How should you address an ex-president

The worldwide first edition of Barack Obama's memories is impressive. Six million copies of the 768-page work under the title “A Promised Land” appeared on Tuesday in 19 languages ​​simultaneously.

The timing of publication shortly after Vice President Joe Biden's election victory catapulted Obama into the headlines. Especially since his successor Donald Trump has not yet recognized the clear vote of the voters. In doing so, the incumbent gave the media an opportunity to interview the Nobel Prize laureate about his memoirs and the elections as if on an assembly line. For example, the editor-in-chief of The Atlantic magazine, Jeffrey Goldberg, to whom Obama explained his concern for the future of democracy in America. A topic that he addresses in the preface to his memoir. "Our divisions are deep, our challenges are enormous," is how the 44th President of the United States describes the country's constitution after four years of devastating white nationalism in the White House.

In his memoir, Obama breaks down the challenges of American democracy on his own experience as the first black President in the White House. “It was as if my presence in the White House alone had released a deep-seated panic, an idea that the natural order had been disrupted,” he describes in “A Promised Land” the shock that his election was in the midst of a threatening financial crisis Had triggered dividing society.

He describes how the Republicans from the first day of his presidency exploited the uncertainties in the crisis to stir up resentment. Especially among the white population, who feared for the privileges they have inherited over the centuries. In the course of the presidency he had to find more and more often “that the mood that we had observed for the first time in the closing phase of Sarah Palin's election campaign and into the tea party summer had spilled over from the edge of the Republican Party to its core ".

Starting with the threat of the Republican leader in the Senate, Mitch McConnell, to block Obama every step of the way. A promise that he kept after the 2010 midterm elections when the “Yes-We-Can” president received what he said was a “rub-off” from the voters. Trump instinctively understood how he could use the fears in society politically. He started his approach to the presidency with an essentially racist lie.

Trump and the "Birther" legend

Obama recalls the "Birther" legend that Trump circulated. “He spread the claim that I was not born in the United States and therefore was not a legitimate President. He promised millions of Americans who were terrified of a black man in the White House an elixir to treat their ethnic fears. "That his presidency ends with the no less racist lie that the elections are in metropolises like Philadelphia, Detroit, Milwaukee, Phoenix and Atlanta "stolen" hold explosives for the future.

Obama writes that he has firm faith in Joe Biden and Kamala Harris, but a single election won't change things overnight. The ex-president is particularly concerned about what he describes as the "decay of truth". He describes a political culture in which "everything is allowed and facts do not count". For example, that Biden conquered five states from Trump, won 306 electoral votes and was more than five million votes ahead of Trump.

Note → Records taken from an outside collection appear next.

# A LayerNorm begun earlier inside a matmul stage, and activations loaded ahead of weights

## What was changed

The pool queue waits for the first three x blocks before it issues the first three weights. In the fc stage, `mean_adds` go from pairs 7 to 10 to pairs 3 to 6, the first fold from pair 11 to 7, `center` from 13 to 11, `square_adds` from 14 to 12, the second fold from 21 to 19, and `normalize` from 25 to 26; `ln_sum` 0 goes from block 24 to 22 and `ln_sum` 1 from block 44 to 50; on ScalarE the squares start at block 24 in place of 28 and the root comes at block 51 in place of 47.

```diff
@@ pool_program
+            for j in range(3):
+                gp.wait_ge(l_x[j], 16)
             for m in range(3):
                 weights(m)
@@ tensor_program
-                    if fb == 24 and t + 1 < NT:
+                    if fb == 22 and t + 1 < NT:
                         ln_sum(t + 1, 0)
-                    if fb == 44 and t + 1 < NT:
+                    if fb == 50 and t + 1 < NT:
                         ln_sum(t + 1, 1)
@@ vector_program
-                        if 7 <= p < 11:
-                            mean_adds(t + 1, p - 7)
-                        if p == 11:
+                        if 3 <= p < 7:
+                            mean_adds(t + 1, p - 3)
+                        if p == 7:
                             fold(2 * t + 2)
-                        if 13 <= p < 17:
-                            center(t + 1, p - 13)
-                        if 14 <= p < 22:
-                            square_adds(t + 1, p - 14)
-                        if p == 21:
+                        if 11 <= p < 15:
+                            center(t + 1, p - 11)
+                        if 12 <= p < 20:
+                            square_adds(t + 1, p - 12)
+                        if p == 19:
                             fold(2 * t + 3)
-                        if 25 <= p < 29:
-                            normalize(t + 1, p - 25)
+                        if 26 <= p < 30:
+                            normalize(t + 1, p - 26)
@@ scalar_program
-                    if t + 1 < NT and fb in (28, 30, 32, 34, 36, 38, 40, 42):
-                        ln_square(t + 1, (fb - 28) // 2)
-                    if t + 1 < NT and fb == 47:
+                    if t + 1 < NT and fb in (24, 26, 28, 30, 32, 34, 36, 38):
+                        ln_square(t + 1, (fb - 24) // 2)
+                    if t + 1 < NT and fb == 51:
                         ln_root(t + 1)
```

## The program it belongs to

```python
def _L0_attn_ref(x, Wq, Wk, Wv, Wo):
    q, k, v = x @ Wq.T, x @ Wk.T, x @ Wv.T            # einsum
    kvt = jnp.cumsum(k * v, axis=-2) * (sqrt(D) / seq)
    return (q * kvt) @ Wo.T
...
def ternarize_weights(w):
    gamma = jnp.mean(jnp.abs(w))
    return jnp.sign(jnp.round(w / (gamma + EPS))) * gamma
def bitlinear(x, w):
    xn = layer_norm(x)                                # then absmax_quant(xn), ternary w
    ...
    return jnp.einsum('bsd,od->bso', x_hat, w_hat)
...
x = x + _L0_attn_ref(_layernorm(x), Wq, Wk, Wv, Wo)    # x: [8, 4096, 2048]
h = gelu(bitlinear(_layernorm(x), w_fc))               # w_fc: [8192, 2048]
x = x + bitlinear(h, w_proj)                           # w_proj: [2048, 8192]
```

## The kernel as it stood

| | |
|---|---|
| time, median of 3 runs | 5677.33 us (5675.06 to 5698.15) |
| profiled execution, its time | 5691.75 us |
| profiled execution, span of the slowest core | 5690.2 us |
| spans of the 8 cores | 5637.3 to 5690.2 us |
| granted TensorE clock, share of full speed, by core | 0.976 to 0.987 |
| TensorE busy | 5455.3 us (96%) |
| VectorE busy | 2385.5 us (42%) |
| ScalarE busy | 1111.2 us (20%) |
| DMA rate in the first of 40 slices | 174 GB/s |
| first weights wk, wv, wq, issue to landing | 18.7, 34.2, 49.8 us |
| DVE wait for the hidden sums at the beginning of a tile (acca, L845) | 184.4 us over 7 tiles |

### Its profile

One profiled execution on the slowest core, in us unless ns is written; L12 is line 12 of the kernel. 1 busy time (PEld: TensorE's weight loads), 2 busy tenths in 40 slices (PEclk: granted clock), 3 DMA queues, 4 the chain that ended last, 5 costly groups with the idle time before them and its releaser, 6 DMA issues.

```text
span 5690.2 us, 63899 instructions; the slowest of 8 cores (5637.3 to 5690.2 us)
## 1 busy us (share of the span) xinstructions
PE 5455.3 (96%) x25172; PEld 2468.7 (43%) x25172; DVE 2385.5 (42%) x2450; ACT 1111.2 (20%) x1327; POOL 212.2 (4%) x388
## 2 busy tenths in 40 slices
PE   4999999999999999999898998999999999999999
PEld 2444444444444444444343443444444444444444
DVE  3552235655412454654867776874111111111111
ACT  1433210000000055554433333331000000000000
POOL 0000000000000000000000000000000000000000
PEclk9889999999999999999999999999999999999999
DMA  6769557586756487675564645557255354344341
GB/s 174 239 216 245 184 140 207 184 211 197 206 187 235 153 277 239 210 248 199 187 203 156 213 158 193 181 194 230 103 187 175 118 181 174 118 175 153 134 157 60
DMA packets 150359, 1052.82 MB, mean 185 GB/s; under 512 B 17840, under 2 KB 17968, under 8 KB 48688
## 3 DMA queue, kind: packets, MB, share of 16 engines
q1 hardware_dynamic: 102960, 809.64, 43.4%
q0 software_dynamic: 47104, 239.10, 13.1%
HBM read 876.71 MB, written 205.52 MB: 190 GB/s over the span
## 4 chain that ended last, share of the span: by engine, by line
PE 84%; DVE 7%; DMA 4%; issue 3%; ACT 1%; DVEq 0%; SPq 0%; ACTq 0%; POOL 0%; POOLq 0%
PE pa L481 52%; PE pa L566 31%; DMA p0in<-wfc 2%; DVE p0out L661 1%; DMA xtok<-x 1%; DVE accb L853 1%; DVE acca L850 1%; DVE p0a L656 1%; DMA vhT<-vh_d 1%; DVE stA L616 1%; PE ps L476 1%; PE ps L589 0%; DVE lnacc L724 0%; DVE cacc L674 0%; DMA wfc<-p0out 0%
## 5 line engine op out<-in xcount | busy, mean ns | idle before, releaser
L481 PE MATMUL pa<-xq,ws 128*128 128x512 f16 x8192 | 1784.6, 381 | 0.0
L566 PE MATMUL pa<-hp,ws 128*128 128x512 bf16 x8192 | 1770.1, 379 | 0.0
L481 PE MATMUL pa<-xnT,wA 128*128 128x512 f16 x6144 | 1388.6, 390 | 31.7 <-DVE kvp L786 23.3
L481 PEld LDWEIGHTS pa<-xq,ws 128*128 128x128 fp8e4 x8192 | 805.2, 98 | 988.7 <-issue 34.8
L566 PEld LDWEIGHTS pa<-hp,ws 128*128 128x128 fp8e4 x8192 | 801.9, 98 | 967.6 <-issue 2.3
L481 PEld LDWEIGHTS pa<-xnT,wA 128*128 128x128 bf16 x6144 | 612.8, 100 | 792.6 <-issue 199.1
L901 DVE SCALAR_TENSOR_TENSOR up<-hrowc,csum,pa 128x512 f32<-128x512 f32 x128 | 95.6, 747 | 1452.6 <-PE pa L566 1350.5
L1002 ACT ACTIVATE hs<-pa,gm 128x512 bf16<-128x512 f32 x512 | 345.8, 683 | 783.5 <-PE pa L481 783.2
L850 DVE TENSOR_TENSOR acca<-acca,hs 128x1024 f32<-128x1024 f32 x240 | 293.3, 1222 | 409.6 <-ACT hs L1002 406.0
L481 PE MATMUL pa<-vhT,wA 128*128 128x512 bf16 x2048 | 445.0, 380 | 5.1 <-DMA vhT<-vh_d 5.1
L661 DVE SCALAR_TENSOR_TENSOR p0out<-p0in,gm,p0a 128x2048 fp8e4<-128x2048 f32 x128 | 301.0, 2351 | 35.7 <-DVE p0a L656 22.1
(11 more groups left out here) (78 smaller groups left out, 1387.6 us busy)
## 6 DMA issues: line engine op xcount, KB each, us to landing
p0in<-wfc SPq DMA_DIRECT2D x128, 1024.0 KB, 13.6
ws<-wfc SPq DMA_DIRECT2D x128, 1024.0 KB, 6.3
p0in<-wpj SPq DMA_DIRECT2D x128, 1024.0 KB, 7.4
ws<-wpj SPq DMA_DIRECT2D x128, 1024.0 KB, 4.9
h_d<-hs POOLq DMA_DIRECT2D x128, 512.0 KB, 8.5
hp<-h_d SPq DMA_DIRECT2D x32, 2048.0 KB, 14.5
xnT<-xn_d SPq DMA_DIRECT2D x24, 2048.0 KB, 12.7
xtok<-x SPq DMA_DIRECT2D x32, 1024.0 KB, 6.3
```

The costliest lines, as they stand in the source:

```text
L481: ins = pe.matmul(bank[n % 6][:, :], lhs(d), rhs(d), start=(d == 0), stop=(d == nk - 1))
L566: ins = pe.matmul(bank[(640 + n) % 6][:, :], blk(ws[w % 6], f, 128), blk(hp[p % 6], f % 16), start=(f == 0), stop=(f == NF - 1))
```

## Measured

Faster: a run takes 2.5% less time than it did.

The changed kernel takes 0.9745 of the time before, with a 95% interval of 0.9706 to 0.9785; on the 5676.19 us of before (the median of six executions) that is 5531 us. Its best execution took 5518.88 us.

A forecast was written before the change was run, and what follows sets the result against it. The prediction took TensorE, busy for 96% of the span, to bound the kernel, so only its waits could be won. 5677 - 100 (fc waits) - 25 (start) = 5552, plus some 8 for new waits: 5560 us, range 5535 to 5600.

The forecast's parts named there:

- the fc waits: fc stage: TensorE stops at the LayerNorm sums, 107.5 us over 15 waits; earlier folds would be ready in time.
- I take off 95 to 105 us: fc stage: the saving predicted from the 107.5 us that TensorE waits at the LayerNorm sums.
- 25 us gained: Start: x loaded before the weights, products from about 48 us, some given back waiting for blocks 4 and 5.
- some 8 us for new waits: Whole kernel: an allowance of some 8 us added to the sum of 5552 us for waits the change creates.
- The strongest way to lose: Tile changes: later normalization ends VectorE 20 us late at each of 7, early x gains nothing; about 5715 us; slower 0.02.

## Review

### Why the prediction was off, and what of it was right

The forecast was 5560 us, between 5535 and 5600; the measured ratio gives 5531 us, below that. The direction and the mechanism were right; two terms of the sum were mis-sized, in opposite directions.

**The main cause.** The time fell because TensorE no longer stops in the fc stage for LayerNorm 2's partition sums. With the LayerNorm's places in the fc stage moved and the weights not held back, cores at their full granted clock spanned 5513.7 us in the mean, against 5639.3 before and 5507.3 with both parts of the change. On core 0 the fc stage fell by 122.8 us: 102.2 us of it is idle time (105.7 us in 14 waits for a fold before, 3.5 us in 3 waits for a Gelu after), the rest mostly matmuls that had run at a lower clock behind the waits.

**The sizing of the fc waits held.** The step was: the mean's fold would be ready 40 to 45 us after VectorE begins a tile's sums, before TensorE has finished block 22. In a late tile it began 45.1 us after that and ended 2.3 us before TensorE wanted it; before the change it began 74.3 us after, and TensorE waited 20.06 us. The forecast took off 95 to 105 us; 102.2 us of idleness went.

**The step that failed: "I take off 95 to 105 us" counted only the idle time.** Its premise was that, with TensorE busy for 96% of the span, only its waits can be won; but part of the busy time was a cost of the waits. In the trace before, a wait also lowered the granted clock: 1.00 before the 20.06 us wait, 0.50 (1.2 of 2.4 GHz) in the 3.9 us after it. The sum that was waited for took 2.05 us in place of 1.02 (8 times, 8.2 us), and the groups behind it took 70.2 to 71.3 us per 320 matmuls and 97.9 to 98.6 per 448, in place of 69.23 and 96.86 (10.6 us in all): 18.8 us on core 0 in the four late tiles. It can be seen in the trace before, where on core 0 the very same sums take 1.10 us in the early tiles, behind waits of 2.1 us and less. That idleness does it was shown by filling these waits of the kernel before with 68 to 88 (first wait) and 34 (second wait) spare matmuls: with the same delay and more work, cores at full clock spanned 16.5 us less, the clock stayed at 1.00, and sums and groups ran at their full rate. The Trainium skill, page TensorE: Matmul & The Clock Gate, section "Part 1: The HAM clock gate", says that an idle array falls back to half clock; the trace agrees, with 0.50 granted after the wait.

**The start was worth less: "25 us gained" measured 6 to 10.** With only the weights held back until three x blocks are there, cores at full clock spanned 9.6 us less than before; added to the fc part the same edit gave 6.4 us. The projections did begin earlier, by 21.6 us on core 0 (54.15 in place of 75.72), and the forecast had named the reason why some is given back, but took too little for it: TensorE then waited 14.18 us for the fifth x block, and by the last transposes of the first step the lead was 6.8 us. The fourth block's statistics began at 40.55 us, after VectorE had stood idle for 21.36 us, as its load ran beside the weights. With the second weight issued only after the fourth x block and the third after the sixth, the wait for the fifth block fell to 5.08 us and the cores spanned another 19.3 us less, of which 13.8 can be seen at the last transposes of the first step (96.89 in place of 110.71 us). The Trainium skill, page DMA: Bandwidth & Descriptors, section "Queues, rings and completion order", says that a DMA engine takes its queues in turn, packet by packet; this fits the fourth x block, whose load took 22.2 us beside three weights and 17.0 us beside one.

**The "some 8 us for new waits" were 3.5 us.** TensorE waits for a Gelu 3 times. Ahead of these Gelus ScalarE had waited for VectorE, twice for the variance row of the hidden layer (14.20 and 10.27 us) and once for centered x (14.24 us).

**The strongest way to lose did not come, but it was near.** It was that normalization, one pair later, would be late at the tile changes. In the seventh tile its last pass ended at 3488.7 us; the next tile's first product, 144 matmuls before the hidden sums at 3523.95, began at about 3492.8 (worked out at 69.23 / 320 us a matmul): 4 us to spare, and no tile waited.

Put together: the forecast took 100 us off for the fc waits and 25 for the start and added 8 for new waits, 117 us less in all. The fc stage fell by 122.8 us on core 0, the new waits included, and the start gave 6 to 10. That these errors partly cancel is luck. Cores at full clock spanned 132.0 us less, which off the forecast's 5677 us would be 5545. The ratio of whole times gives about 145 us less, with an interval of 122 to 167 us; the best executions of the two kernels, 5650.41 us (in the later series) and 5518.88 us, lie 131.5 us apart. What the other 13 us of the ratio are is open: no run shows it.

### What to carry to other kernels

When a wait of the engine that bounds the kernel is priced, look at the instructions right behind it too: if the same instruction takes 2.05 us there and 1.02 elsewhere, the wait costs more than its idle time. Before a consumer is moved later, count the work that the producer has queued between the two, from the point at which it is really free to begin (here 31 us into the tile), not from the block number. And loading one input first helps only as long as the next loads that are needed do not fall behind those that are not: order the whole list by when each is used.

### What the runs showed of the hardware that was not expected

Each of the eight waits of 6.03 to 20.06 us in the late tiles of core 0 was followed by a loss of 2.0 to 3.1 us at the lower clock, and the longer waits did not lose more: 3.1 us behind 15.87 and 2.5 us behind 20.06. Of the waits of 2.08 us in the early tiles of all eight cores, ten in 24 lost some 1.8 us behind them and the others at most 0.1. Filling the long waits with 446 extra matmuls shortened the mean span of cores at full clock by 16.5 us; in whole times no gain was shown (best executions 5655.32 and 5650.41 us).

Obama is actively involved in the discourse on America's future with his memoirs. He has a lot to contribute. So much that the originally targeted 500 pages have become one and a half times as many. And that this is only the first part of the biography that ends with the secret commando action against Osama Bin Laden. The explosive chapters on the war in Syria, the conflict in Ukraine, the nuclear treaty with Iran and the 2016 election year are still pending.

Despite concerns about the attacks on democracy in America, Obama is generally optimistic. For him, the election of Biden is proof that America is looking ahead again. Like the portrait on the cover of the bestseller, on which he himself looks confidently into the future of the promised land.